■ **Directions**
In the data below, find the line containing "The source lines", then set down that line and every later line up to and including the line containing "to 629 again.", exactly.
-----
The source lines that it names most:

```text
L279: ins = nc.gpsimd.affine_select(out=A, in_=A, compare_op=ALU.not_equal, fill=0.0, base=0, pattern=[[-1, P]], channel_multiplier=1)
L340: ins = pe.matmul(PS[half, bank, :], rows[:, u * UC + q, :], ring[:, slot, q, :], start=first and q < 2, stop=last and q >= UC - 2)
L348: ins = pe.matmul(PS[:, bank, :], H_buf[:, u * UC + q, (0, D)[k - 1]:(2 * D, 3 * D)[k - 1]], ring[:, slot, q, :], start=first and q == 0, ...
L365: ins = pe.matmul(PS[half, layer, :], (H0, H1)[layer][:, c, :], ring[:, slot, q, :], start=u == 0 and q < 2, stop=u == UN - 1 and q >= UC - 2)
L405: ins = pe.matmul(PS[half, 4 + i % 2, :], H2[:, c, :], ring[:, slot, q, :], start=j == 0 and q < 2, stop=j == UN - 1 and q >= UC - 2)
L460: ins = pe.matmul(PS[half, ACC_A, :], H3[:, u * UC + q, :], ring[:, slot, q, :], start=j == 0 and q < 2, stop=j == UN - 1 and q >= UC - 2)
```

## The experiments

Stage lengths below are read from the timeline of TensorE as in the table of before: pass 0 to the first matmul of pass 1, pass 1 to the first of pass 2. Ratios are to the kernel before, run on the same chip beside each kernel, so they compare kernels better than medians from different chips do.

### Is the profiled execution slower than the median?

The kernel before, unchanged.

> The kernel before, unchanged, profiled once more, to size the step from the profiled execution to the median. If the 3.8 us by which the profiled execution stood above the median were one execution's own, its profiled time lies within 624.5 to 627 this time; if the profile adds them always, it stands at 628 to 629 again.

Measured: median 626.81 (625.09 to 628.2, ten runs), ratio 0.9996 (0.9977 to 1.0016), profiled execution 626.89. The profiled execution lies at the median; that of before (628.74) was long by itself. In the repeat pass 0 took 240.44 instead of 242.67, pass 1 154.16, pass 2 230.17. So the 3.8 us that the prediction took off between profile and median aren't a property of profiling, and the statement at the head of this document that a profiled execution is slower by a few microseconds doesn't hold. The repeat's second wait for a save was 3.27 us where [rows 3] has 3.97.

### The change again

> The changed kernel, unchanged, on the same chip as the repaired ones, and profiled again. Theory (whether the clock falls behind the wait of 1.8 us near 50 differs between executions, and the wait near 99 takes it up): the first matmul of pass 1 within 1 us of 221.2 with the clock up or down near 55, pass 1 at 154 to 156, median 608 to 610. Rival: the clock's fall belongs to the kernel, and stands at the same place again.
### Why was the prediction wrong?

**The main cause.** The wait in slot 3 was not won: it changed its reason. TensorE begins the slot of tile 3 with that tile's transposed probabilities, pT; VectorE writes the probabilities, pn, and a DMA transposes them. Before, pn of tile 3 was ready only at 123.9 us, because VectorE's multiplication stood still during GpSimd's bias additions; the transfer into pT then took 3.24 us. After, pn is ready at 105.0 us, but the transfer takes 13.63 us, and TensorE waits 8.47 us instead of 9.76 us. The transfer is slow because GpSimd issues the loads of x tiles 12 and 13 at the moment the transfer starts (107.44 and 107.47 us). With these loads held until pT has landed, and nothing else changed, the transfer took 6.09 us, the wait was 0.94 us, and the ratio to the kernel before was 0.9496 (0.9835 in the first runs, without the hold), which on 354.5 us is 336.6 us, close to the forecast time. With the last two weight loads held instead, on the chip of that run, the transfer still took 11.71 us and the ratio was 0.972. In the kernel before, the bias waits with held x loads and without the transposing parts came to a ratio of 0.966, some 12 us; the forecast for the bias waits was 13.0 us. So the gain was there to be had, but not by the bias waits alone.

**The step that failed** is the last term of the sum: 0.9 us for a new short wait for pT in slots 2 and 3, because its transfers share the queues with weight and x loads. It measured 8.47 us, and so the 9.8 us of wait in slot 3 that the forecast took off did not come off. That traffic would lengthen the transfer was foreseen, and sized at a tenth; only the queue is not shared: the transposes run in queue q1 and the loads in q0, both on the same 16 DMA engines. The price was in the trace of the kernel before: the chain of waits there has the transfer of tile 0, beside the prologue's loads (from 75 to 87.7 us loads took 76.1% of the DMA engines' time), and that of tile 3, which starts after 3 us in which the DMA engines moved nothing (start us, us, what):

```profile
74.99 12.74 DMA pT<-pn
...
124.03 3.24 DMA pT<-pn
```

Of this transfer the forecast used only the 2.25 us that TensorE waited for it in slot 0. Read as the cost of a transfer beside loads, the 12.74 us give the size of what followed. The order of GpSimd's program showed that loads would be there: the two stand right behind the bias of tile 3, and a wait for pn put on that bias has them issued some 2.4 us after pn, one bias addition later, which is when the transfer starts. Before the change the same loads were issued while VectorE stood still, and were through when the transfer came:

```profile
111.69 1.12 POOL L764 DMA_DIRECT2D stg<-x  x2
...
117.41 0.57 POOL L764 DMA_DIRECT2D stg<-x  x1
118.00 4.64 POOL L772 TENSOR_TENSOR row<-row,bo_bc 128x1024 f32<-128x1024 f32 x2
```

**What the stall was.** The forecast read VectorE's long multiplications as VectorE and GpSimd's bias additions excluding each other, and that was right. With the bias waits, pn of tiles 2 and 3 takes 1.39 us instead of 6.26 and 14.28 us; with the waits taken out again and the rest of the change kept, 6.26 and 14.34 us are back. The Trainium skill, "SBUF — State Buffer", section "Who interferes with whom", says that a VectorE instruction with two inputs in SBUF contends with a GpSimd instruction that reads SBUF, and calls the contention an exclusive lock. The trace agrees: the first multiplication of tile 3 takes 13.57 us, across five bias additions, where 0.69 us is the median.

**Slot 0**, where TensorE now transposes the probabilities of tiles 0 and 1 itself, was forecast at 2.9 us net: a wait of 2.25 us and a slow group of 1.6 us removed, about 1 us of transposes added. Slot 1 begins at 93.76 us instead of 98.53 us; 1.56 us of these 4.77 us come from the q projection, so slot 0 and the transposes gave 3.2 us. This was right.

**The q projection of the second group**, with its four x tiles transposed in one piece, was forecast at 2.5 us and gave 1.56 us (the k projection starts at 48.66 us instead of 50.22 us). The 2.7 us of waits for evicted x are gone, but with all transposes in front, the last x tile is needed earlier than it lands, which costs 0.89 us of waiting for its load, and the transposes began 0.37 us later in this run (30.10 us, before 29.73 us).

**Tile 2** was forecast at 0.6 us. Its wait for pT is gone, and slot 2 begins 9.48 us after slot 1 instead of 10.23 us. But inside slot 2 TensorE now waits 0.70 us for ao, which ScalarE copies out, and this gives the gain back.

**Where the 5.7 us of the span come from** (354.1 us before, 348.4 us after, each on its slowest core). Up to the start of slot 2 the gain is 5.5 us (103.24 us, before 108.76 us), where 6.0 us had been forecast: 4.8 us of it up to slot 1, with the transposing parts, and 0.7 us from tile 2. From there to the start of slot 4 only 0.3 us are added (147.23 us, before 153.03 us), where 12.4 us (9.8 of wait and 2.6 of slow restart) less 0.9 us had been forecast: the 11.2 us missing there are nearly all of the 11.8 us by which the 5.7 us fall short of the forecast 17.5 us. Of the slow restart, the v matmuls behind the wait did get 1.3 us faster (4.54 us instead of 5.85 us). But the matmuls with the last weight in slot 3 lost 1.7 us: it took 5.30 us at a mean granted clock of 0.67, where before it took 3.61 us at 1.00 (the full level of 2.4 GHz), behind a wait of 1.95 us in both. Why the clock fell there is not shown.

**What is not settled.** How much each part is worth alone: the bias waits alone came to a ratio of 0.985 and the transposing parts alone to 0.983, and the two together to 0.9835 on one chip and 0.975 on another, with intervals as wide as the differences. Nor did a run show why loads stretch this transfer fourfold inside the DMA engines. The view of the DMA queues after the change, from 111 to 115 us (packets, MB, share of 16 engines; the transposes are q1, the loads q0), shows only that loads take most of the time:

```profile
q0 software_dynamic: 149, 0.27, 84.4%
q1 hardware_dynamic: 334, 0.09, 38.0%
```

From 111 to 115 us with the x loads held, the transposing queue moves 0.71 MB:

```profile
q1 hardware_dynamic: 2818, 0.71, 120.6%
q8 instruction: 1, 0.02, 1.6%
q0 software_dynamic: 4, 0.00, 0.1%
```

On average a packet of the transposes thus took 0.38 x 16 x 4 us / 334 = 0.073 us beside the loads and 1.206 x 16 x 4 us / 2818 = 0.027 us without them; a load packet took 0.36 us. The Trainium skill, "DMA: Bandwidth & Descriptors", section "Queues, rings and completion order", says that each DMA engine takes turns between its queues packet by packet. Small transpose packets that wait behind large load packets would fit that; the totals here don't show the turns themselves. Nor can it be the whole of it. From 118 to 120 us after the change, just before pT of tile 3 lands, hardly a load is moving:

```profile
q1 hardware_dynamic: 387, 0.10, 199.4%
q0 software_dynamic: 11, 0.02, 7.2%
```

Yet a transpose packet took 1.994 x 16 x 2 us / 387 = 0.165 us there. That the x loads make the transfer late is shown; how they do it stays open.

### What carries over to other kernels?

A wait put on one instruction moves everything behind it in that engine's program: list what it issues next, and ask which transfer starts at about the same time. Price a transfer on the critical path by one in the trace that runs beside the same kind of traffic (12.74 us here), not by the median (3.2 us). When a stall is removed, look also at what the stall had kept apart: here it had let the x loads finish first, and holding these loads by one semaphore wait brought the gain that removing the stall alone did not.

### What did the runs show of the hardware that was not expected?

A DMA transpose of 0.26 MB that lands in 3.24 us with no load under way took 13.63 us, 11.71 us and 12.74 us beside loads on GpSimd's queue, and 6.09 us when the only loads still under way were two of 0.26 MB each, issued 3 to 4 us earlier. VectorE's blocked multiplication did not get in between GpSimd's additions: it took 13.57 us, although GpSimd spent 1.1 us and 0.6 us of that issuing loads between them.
-----
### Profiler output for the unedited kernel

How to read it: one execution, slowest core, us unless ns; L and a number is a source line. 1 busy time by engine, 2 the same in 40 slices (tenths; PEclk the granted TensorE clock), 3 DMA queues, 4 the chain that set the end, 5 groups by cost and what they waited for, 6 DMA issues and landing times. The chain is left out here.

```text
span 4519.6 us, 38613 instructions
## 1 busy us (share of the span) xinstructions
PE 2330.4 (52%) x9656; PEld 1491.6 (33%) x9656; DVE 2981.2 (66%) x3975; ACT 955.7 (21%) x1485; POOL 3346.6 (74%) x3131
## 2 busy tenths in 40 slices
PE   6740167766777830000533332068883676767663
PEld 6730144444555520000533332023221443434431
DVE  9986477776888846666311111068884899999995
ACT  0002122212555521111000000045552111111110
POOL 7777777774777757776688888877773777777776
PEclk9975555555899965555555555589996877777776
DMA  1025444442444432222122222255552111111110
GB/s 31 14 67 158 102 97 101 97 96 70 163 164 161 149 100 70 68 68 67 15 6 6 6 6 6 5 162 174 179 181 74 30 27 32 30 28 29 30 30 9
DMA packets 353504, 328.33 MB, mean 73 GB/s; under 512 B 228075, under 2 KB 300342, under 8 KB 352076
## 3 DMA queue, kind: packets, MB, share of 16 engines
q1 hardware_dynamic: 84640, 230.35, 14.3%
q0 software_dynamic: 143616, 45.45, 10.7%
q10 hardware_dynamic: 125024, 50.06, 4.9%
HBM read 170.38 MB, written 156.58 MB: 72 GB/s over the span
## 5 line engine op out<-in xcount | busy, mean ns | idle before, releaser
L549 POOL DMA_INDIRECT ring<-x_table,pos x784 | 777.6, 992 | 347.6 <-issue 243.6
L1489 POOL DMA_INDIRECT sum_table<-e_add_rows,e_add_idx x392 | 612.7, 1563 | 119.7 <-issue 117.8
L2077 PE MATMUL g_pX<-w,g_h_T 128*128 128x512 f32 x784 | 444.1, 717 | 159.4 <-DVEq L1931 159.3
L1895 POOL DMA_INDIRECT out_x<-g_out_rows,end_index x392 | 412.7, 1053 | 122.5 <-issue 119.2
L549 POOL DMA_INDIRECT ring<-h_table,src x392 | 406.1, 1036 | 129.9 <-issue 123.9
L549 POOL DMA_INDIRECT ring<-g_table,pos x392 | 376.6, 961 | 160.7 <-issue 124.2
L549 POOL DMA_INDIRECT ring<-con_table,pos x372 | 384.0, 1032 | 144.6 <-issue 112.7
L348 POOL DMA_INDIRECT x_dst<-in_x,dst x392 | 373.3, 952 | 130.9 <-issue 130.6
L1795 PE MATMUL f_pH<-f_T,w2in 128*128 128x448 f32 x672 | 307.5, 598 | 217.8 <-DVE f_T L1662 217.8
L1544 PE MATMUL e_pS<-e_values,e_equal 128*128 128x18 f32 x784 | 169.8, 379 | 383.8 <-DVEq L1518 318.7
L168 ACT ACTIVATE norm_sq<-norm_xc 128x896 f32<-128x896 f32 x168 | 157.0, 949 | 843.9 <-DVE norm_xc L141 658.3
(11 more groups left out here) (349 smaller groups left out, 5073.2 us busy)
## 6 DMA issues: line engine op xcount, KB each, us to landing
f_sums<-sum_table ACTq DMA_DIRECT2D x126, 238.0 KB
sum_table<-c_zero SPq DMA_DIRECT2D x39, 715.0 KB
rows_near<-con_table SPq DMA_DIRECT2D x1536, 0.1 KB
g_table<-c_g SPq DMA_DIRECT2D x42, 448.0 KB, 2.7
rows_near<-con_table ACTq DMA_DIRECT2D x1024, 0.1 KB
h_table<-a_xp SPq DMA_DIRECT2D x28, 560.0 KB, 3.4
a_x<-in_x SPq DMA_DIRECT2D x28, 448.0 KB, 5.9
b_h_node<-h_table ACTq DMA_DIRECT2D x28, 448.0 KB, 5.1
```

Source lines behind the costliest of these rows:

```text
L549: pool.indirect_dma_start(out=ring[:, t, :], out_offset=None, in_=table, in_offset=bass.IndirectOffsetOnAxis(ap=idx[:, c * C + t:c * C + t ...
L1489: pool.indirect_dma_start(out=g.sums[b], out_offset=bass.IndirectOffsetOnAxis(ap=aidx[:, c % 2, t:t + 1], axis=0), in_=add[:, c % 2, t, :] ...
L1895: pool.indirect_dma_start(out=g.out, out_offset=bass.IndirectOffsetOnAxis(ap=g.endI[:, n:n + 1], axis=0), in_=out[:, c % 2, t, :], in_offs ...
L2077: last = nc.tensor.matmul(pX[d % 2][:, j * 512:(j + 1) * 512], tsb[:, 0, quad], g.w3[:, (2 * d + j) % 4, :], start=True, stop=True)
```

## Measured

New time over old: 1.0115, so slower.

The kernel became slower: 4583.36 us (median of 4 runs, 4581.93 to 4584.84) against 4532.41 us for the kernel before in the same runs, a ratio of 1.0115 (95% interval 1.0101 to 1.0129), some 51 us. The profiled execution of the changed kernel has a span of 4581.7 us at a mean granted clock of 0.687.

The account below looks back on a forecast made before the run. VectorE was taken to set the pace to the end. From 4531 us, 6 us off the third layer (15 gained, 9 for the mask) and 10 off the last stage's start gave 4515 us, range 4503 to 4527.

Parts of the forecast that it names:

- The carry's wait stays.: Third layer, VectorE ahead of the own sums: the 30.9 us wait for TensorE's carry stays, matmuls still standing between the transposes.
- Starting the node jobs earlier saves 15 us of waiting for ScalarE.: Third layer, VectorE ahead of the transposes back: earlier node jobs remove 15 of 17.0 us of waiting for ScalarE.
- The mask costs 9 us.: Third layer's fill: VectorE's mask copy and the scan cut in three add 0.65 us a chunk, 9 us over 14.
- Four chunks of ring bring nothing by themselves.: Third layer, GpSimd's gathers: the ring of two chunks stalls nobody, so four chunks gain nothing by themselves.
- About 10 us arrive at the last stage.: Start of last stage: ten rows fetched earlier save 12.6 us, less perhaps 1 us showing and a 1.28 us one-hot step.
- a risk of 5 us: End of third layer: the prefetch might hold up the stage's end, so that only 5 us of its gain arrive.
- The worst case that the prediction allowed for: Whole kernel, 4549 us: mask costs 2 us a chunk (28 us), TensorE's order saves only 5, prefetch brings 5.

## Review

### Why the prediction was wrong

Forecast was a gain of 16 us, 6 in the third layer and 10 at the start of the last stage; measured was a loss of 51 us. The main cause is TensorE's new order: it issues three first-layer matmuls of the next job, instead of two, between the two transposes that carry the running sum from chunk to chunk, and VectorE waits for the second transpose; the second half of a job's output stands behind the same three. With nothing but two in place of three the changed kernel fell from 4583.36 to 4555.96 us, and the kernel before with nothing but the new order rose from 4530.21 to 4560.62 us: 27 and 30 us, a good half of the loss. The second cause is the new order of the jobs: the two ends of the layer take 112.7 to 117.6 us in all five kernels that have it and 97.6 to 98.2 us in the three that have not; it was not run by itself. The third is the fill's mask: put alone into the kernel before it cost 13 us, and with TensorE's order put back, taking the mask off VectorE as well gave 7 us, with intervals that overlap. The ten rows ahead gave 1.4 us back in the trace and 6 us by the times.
-----
■ **Solution for this exercise**
The source lines that it names most:

```text
L279: ins = nc.gpsimd.affine_select(out=A, in_=A, compare_op=ALU.not_equal, fill=0.0, base=0, pattern=[[-1, P]], channel_multiplier=1)
L340: ins = pe.matmul(PS[half, bank, :], rows[:, u * UC + q, :], ring[:, slot, q, :], start=first and q < 2, stop=last and q >= UC - 2)
L348: ins = pe.matmul(PS[:, bank, :], H_buf[:, u * UC + q, (0, D)[k - 1]:(2 * D, 3 * D)[k - 1]], ring[:, slot, q, :], start=first and q == 0, ...
L365: ins = pe.matmul(PS[half, layer, :], (H0, H1)[layer][:, c, :], ring[:, slot, q, :], start=u == 0 and q < 2, stop=u == UN - 1 and q >= UC - 2)
L405: ins = pe.matmul(PS[half, 4 + i % 2, :], H2[:, c, :], ring[:, slot, q, :], start=j == 0 and q < 2, stop=j == UN - 1 and q >= UC - 2)
L460: ins = pe.matmul(PS[half, ACC_A, :], H3[:, u * UC + q, :], ring[:, slot, q, :], start=j == 0 and q < 2, stop=j == UN - 1 and q >= UC - 2)
```

## The experiments

Stage lengths below are read from the timeline of TensorE as in the table of before: pass 0 to the first matmul of pass 1, pass 1 to the first of pass 2. Ratios are to the kernel before, run on the same chip beside each kernel, so they compare kernels better than medians from different chips do.

### Is the profiled execution slower than the median?

The kernel before, unchanged.

> The kernel before, unchanged, profiled once more, to size the step from the profiled execution to the median. If the 3.8 us by which the profiled execution stood above the median were one execution's own, its profiled time lies within 624.5 to 627 this time; if the profile adds them always, it stands at 628 to 629 again.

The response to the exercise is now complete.